What are some of the challenges faced in advancing the technology?

Tim Constandinou: Clearly, the cochlear implant represents a big success story, but we also have had success with deep brain stimulation for conditions like Parkinson’s, essential tremor, dystonia and more recently epilepsy. That said, if you look at these technologies, they haven’t really improved over the past two or three decades. They’re fundamentally the same, using very similar types of electronics, electrode contacts, very similar types of packaging, similar types of stimulation pulses. The only change that’s just now starting to happen is for devices to explore closed-loop operation instead of being just like open-loop pacemakers.

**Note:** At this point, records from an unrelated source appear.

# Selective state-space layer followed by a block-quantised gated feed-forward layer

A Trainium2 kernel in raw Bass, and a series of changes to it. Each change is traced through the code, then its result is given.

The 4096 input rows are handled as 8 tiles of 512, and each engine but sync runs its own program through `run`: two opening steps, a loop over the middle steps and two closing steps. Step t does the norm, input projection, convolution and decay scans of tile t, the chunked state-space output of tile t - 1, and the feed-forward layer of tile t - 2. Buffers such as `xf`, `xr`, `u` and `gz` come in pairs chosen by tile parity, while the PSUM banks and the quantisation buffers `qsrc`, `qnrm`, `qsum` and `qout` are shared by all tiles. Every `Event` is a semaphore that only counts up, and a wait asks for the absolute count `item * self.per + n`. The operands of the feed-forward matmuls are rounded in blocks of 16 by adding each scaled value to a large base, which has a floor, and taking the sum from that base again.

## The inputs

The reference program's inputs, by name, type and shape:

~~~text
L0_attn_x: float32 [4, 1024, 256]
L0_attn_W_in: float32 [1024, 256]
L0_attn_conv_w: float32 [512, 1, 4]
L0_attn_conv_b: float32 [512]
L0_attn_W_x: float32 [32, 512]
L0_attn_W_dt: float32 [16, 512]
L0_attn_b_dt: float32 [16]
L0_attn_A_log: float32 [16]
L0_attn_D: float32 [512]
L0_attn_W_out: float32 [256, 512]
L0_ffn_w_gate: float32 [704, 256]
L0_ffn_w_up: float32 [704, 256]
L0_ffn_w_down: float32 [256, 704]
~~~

So, I’ve been asking why the human medical grade systems haven’t improved? There’s been such great advances in the neuroscience tools space. It’s important to identify the challenges in translating these very exotic technologies to human applications and ensuring that they are safe and can be used chronically for decades. This is what inspired my research in trying to take very advanced technologies to clinical applications. While much of the efforts are being driven by the neuroscience field, over the last decade, quite a few commercial ventures, such as Facebook, Elon Musk’s Neuralink, and Kernel by Brian Johnson, have appeared in the space and are working at developing next-generation technologies. Having said that we don’t really know what they are working on except what they communicate through the media – they have yet to show anything.

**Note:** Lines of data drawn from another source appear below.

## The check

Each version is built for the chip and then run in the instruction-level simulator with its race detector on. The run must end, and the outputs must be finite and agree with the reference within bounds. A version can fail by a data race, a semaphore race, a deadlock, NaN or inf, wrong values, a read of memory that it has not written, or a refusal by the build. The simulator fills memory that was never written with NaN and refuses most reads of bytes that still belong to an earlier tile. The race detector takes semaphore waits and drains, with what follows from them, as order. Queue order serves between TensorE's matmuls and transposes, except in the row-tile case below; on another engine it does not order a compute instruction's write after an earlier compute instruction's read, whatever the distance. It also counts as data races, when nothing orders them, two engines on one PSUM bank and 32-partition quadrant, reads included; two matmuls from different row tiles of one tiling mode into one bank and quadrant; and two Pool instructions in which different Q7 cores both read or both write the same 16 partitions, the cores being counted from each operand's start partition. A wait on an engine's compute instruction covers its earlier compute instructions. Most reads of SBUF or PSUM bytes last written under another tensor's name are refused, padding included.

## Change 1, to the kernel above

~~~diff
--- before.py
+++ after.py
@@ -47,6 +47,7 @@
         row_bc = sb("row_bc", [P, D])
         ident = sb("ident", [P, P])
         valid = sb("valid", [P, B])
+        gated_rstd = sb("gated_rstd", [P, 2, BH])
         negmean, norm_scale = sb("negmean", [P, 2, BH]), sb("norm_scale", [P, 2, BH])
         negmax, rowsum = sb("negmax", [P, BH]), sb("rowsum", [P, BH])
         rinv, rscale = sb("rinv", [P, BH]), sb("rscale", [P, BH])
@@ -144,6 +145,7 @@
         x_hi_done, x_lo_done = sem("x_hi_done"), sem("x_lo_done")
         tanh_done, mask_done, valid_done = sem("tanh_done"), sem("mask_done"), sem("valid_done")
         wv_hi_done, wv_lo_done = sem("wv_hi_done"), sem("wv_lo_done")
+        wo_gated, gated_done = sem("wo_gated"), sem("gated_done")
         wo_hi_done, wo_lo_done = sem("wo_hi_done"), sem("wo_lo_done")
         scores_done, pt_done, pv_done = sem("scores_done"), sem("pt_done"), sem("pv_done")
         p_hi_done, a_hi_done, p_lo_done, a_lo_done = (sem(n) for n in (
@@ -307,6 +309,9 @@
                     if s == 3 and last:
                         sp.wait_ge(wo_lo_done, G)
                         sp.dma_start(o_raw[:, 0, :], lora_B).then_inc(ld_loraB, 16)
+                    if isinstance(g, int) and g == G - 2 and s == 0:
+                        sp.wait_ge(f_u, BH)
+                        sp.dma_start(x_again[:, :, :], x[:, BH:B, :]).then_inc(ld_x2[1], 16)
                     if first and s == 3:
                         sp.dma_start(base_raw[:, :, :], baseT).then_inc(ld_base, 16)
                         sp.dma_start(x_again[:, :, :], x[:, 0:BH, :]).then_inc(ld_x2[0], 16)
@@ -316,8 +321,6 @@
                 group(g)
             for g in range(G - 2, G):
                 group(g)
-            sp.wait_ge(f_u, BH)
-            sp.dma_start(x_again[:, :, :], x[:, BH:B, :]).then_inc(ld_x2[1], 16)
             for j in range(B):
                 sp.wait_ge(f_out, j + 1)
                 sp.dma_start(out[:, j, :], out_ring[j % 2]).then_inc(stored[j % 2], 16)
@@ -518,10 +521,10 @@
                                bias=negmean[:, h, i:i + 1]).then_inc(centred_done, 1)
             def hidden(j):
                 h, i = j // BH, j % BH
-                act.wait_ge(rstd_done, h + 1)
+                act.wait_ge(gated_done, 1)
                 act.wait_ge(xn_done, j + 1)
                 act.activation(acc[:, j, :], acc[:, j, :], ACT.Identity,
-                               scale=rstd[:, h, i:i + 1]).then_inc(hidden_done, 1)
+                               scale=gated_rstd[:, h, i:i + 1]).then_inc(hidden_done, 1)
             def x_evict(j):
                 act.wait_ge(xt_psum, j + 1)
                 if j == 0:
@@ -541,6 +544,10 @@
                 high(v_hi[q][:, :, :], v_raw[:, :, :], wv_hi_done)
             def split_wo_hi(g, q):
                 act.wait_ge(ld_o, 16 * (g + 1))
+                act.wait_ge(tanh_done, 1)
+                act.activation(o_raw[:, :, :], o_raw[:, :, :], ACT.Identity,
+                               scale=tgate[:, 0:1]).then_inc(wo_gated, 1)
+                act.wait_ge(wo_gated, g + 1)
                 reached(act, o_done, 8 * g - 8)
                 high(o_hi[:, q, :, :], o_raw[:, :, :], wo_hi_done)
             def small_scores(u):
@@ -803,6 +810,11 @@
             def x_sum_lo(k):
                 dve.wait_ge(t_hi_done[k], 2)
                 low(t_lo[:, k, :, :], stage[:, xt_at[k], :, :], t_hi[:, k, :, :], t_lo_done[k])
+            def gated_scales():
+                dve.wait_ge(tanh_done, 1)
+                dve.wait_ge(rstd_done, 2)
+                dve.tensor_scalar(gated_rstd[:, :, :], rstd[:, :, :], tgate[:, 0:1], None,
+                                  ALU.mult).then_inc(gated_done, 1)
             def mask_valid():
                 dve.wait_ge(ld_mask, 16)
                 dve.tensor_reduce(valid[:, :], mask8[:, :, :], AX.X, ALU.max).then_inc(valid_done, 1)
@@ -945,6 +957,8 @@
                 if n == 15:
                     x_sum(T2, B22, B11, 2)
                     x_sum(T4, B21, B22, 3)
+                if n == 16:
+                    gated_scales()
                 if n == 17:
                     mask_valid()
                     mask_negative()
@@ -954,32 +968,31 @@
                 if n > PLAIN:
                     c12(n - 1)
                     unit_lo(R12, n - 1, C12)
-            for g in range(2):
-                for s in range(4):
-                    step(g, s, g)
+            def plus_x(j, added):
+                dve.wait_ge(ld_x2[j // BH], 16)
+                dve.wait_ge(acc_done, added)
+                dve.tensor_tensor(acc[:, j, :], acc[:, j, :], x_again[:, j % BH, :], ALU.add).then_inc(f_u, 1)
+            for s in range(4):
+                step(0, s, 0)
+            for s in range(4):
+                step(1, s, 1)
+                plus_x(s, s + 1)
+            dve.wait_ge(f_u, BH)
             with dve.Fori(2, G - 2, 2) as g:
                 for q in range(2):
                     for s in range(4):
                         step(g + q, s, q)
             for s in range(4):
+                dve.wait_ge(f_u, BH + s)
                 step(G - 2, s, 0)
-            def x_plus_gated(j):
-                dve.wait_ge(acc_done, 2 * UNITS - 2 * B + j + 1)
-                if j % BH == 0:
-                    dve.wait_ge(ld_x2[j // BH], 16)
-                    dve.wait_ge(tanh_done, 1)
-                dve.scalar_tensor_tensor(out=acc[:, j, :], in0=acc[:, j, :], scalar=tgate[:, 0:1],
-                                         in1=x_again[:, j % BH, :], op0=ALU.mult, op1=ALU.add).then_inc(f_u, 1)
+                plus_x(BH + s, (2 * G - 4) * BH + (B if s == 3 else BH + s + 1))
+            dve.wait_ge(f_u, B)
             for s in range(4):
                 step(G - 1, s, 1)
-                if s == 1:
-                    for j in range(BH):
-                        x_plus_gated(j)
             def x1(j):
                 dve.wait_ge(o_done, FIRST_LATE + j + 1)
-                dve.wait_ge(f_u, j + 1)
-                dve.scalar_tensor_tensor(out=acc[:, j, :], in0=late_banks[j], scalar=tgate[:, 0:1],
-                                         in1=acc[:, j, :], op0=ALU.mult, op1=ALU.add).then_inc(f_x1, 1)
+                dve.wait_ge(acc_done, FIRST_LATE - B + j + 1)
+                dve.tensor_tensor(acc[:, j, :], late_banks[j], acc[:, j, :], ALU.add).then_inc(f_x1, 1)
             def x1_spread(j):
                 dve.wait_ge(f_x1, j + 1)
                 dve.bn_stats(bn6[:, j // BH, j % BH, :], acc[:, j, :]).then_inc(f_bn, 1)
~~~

How is IEEE Brain helping to advance technology in the neural microsystem space?

Tim Constandinou: IEEE Brain is a new initiative that came along a couple of years ago with an objective to harness all the expertise within all the different IEEE societies and to have like a single voice and a single community. The IEEE is a huge organization with lots of different societies all working in different areas. For example, there’s the Circuits and Systems Society, the Signal Processing Society, the Engineering in Medicine and Biology Society, and all these societies individually had strands of research related to brain. What was missing was a coherent body or overarching umbrella that could reach out to harness the expertise and pull in experts from the individual subdomains all working in this area applied to neuroscience or brain.  The emergence of IEEE Brain serves to define standards, provide guidance on education, oversee publications, arrange meetings and conferences, oversee engagement with industry, really be influential in all aspects where we can make an impact to neuroscience advancement. IEEE Brain has really pulled together all the key resources that have been out there already, but perhaps that had been working in siloes.

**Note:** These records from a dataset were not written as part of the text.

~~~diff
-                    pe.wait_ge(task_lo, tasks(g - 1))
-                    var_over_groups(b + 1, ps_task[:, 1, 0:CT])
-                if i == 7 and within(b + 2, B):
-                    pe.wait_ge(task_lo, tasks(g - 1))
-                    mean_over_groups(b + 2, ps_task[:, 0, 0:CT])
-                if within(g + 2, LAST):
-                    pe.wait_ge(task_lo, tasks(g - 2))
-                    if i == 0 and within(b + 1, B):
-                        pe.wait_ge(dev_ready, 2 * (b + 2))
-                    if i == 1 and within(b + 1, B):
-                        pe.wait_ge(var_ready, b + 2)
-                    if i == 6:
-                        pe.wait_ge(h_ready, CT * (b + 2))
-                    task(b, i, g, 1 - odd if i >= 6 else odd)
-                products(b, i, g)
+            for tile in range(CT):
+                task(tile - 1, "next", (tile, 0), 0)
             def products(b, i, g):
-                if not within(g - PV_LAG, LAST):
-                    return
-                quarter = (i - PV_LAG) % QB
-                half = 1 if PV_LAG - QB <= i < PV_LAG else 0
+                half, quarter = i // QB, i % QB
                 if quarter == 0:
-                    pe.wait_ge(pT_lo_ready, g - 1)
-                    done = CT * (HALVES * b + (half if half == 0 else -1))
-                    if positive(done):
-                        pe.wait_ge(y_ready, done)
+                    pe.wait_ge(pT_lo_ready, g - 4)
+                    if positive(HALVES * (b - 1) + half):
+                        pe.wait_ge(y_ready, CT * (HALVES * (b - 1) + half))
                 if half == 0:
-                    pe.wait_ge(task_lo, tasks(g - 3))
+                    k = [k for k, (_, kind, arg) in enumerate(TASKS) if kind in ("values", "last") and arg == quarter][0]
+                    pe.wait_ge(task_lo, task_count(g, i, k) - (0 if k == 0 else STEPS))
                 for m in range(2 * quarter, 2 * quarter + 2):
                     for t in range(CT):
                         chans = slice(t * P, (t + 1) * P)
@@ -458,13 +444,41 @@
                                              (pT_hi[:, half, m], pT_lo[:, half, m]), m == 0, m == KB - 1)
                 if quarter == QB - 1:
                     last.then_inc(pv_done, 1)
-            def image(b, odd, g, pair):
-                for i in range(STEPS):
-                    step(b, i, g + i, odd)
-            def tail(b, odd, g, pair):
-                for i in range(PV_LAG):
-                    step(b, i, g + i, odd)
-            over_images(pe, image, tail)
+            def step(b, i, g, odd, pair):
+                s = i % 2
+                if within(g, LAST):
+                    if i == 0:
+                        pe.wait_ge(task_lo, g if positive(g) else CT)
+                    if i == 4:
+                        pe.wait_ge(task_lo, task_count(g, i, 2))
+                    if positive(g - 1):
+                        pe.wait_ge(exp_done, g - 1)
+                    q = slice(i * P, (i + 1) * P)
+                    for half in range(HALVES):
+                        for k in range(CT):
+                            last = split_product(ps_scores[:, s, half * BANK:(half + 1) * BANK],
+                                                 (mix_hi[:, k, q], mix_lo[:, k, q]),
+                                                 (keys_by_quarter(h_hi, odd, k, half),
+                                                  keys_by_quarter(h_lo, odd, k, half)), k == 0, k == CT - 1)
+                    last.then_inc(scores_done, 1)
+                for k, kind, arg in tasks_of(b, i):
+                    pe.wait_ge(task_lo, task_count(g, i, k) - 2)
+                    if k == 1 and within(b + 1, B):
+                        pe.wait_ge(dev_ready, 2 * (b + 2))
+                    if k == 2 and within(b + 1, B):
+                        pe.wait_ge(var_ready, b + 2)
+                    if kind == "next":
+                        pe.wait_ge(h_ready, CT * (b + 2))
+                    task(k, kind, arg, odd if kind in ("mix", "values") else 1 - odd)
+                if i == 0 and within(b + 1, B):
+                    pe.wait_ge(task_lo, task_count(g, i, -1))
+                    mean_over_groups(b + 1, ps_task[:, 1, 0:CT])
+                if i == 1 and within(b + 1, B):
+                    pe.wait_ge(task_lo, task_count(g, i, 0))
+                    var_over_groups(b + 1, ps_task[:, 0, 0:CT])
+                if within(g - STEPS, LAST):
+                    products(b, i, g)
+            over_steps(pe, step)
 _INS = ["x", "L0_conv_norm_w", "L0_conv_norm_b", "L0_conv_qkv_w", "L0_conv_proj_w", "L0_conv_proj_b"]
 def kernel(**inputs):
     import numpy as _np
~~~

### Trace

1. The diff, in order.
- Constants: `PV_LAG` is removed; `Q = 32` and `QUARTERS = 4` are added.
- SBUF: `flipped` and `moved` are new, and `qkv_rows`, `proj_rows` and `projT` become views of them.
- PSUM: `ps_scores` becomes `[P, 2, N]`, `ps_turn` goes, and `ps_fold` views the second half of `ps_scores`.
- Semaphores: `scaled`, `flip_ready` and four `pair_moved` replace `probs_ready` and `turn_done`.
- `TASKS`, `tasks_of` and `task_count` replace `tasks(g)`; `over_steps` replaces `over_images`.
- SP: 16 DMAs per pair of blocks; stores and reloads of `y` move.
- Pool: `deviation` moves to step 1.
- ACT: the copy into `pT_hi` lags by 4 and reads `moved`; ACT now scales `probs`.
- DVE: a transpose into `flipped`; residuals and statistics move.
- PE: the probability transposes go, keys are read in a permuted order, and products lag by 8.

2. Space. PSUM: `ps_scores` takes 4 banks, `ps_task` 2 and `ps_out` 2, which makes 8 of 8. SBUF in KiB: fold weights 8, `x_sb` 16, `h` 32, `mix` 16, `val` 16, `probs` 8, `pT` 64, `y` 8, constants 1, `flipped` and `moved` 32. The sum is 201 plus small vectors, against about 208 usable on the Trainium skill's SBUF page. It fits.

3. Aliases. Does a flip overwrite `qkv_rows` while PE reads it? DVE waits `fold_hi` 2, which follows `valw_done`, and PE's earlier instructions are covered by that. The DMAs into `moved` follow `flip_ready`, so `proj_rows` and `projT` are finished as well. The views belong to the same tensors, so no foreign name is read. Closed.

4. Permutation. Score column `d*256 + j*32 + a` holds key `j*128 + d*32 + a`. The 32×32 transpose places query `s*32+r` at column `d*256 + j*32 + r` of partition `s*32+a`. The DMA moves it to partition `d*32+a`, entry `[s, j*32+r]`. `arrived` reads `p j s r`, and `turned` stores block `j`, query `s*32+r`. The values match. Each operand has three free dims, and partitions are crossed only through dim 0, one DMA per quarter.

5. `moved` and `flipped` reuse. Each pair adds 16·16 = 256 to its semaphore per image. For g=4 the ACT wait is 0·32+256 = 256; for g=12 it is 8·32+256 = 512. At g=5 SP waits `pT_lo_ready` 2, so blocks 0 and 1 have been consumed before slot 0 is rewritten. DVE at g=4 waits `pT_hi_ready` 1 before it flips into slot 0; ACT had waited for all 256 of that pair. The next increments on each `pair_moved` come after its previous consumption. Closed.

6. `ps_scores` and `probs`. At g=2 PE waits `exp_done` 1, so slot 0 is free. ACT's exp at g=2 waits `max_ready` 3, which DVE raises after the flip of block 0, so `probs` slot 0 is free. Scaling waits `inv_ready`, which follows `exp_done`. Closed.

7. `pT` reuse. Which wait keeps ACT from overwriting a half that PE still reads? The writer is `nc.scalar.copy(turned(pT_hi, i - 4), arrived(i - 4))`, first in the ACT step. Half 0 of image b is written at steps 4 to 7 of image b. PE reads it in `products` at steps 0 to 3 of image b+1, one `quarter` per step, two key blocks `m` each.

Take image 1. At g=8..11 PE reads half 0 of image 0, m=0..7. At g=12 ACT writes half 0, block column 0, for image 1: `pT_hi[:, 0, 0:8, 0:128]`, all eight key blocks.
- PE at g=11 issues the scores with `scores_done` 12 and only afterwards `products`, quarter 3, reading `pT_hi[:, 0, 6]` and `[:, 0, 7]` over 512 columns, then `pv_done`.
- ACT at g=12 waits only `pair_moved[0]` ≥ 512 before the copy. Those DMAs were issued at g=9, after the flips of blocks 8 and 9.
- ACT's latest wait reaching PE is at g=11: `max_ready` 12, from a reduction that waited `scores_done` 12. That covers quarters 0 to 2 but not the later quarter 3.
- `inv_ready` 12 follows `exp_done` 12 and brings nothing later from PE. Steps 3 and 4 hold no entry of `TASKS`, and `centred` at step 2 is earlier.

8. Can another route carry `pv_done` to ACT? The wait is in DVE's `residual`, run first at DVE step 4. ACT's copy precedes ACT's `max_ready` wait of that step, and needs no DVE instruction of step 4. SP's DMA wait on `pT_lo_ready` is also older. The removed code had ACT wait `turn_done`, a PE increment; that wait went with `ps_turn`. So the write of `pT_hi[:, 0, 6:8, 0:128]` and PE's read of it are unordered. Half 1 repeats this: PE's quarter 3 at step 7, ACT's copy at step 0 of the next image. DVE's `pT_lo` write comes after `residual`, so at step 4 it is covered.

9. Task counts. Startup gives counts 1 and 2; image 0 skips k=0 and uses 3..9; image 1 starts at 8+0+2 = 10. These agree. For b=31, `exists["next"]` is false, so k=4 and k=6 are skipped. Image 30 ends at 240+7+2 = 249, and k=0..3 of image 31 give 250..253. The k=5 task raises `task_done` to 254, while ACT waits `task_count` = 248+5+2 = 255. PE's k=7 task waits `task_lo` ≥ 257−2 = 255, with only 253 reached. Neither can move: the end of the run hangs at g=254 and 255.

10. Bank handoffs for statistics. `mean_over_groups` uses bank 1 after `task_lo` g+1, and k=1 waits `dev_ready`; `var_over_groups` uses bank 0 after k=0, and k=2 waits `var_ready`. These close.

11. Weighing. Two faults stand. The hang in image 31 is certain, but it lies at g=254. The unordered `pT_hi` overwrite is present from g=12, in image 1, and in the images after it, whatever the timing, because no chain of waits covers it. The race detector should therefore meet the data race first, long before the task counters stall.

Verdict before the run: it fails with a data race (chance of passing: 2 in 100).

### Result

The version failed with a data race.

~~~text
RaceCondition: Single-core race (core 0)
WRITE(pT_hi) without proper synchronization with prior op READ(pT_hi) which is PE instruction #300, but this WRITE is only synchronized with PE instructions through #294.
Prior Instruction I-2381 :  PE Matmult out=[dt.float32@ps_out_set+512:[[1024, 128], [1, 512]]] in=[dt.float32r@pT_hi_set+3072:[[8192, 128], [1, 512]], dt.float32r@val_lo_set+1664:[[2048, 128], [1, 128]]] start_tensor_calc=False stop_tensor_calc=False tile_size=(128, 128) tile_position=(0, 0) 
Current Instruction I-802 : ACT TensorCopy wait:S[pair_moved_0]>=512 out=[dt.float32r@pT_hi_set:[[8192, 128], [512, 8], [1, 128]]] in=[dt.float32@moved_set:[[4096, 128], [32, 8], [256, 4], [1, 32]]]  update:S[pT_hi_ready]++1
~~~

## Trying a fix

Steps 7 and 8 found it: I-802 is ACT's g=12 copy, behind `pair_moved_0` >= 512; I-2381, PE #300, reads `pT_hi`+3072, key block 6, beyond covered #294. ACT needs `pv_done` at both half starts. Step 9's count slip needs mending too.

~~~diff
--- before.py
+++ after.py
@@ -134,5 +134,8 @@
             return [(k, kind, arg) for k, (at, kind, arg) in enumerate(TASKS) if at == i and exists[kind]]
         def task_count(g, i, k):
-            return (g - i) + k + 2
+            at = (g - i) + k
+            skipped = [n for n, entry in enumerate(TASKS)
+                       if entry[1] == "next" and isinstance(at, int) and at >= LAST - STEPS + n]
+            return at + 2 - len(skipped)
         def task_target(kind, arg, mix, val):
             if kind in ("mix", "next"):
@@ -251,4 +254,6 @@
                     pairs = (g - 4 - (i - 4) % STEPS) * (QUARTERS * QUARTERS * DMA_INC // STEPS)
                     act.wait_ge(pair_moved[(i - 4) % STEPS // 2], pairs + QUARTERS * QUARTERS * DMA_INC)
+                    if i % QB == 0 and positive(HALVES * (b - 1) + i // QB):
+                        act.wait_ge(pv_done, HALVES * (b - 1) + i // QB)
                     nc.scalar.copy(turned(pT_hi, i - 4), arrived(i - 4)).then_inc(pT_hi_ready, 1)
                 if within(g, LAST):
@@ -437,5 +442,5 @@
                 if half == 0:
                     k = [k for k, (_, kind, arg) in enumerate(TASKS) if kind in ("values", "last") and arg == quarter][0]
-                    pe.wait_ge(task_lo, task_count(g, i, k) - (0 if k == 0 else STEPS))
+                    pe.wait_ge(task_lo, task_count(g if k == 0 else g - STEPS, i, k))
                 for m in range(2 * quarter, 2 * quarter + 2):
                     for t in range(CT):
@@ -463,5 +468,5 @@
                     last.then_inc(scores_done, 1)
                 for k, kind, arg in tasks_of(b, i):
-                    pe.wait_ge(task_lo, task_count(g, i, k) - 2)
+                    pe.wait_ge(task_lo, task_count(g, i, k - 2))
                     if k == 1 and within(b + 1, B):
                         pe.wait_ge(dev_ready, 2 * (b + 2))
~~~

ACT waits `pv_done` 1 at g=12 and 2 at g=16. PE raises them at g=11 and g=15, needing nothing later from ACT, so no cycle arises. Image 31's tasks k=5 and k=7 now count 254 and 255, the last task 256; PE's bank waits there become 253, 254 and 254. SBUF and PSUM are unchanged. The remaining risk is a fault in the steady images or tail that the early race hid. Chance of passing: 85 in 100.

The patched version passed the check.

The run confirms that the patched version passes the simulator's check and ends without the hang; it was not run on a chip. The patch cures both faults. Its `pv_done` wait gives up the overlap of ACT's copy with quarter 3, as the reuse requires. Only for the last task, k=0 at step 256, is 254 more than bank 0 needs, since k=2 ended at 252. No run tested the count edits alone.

Any final thoughts you would like to share?

This is a tremendously exciting time to be in the field–there is so much going on. That said, there are also so many challenges. There is currently a huge gap between innovative neurotechnologies that have been demonstrated in the lab, or even through first-in-human trials, and medical devices out there in everyday use. What makes or breaks a new technology is not considering what I call the “neural interfaces ecosystem”. For a new technology to be successful there is so much more than just securing the funding and then developing and testing the device. In the medical space, it is essential to engage with end-users and care givers, consider ethical implications, start the regulatory process sooner rather than later, figure out the business model for sustainability and the value proposition, consult with healthcare professionals and, of course, ensuring it does what it says and that it is safe and secure.